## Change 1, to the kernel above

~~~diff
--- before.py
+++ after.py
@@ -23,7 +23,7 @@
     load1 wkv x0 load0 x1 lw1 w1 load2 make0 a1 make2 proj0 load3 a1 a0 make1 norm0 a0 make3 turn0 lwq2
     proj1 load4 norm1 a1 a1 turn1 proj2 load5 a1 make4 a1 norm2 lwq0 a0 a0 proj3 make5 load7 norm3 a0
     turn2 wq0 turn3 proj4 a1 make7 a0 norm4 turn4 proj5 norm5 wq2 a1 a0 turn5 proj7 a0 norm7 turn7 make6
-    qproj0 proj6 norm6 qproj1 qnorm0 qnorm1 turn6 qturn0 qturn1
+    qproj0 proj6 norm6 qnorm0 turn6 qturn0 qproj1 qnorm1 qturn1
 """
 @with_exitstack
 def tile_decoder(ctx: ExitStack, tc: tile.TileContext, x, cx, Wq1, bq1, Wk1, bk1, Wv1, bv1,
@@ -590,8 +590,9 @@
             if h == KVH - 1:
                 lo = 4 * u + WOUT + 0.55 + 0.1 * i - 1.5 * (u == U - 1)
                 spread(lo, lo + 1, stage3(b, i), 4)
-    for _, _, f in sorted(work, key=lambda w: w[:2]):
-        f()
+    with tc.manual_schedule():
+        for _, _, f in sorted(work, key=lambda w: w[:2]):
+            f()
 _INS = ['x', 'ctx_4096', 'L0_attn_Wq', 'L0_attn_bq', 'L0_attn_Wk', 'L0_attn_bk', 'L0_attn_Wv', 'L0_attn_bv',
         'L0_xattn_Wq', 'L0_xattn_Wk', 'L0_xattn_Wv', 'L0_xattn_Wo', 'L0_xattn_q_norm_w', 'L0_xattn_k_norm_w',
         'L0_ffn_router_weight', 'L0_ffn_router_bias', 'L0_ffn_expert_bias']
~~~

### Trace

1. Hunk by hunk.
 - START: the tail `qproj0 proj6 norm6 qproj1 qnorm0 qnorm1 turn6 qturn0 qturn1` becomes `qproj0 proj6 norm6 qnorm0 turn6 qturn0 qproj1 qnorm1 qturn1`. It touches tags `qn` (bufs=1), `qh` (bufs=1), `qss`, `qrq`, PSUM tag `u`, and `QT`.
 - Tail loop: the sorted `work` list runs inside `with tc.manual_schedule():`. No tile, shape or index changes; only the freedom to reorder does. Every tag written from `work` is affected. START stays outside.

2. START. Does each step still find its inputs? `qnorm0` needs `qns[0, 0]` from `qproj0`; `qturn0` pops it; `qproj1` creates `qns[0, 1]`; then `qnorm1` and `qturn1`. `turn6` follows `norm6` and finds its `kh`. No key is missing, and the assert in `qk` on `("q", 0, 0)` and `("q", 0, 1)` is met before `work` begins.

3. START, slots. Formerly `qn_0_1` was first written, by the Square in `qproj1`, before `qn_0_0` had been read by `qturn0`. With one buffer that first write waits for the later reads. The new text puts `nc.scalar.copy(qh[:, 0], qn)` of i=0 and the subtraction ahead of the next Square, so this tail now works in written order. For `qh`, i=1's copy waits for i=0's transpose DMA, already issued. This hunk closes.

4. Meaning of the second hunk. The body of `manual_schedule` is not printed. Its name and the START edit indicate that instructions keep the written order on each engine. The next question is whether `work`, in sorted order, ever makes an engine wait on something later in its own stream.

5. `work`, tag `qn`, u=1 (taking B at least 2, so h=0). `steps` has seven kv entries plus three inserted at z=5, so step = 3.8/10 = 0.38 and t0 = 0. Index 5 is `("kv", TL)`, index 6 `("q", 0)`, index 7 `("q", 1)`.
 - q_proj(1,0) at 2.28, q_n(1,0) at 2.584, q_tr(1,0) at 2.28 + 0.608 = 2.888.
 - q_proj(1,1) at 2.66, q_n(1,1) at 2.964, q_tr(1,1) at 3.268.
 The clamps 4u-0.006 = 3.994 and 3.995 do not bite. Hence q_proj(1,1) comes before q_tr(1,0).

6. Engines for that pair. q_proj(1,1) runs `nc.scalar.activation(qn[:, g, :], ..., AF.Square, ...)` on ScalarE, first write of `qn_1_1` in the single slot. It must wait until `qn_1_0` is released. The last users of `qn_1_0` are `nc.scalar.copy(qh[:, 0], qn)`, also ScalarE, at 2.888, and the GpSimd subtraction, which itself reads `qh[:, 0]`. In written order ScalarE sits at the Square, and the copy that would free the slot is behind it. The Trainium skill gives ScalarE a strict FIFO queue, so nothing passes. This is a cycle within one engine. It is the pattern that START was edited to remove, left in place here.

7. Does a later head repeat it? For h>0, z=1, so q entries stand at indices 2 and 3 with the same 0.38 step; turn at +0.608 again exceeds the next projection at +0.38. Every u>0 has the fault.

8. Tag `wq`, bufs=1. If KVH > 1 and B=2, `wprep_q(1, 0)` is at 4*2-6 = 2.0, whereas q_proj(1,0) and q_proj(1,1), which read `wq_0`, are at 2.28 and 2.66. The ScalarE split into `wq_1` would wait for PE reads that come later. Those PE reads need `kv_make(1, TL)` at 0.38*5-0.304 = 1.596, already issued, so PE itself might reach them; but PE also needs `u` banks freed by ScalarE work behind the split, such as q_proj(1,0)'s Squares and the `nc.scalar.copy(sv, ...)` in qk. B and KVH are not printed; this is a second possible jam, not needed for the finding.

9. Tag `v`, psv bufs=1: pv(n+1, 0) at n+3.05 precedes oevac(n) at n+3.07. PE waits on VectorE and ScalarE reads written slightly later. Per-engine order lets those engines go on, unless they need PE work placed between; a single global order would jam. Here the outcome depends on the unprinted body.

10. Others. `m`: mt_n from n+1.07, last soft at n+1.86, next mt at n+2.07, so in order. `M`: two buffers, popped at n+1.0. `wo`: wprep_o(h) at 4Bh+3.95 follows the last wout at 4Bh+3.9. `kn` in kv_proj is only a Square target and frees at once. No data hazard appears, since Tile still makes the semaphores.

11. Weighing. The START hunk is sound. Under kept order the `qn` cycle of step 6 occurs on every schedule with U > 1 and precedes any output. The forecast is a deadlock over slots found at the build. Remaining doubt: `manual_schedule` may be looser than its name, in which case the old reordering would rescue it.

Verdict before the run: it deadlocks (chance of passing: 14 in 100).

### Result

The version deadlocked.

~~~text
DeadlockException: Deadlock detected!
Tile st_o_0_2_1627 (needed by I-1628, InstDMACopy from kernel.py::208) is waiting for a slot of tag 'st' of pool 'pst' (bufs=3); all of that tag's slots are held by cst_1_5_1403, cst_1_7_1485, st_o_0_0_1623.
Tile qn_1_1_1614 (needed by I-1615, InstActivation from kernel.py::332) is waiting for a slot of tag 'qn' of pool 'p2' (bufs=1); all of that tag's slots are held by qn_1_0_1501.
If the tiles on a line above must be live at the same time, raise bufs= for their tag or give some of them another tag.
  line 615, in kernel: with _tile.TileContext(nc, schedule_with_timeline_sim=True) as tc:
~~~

EXERCISE >>
Each line from the beginning of the listing up to the line where "- Tail loop: the" appears needs to be given again exactly; please add nothing else.

RESULT BELOW >>
## Change 1, to the kernel above

~~~diff
--- before.py
+++ after.py
@@ -23,7 +23,7 @@
     load1 wkv x0 load0 x1 lw1 w1 load2 make0 a1 make2 proj0 load3 a1 a0 make1 norm0 a0 make3 turn0 lwq2
     proj1 load4 norm1 a1 a1 turn1 proj2 load5 a1 make4 a1 norm2 lwq0 a0 a0 proj3 make5 load7 norm3 a0
     turn2 wq0 turn3 proj4 a1 make7 a0 norm4 turn4 proj5 norm5 wq2 a1 a0 turn5 proj7 a0 norm7 turn7 make6
-    qproj0 proj6 norm6 qproj1 qnorm0 qnorm1 turn6 qturn0 qturn1
+    qproj0 proj6 norm6 qnorm0 turn6 qturn0 qproj1 qnorm1 qturn1
 """
 @with_exitstack
 def tile_decoder(ctx: ExitStack, tc: tile.TileContext, x, cx, Wq1, bq1, Wk1, bk1, Wv1, bv1,
@@ -590,8 +590,9 @@
             if h == KVH - 1:
                 lo = 4 * u + WOUT + 0.55 + 0.1 * i - 1.5 * (u == U - 1)
                 spread(lo, lo + 1, stage3(b, i), 4)
-    for _, _, f in sorted(work, key=lambda w: w[:2]):
-        f()
+    with tc.manual_schedule():
+        for _, _, f in sorted(work, key=lambda w: w[:2]):
+            f()
 _INS = ['x', 'ctx_4096', 'L0_attn_Wq', 'L0_attn_bq', 'L0_attn_Wk', 'L0_attn_bk', 'L0_attn_Wv', 'L0_attn_bv',
         'L0_xattn_Wq', 'L0_xattn_Wk', 'L0_xattn_Wv', 'L0_xattn_Wo', 'L0_xattn_q_norm_w', 'L0_xattn_k_norm_w',
         'L0_ffn_router_weight', 'L0_ffn_router_bias', 'L0_ffn_expert_bias']
~~~

### Trace

1. Hunk by hunk.
 - START: the tail `qproj0 proj6 norm6 qproj1 qnorm0 qnorm1 turn6 qturn0 qturn1` becomes `qproj0 proj6 norm6 qnorm0 turn6 qturn0 qproj1 qnorm1 qturn1`. It touches tags `qn` (bufs=1), `qh` (bufs=1), `qss`, `qrq`, PSUM tag `u`, and `QT`.
 - Tail loop: the sorted `work` list runs inside `with tc.manual_schedule():`. No tile, shape or index changes; only the freedom to reorder does. Every tag written from `work` is affected. START stays outside.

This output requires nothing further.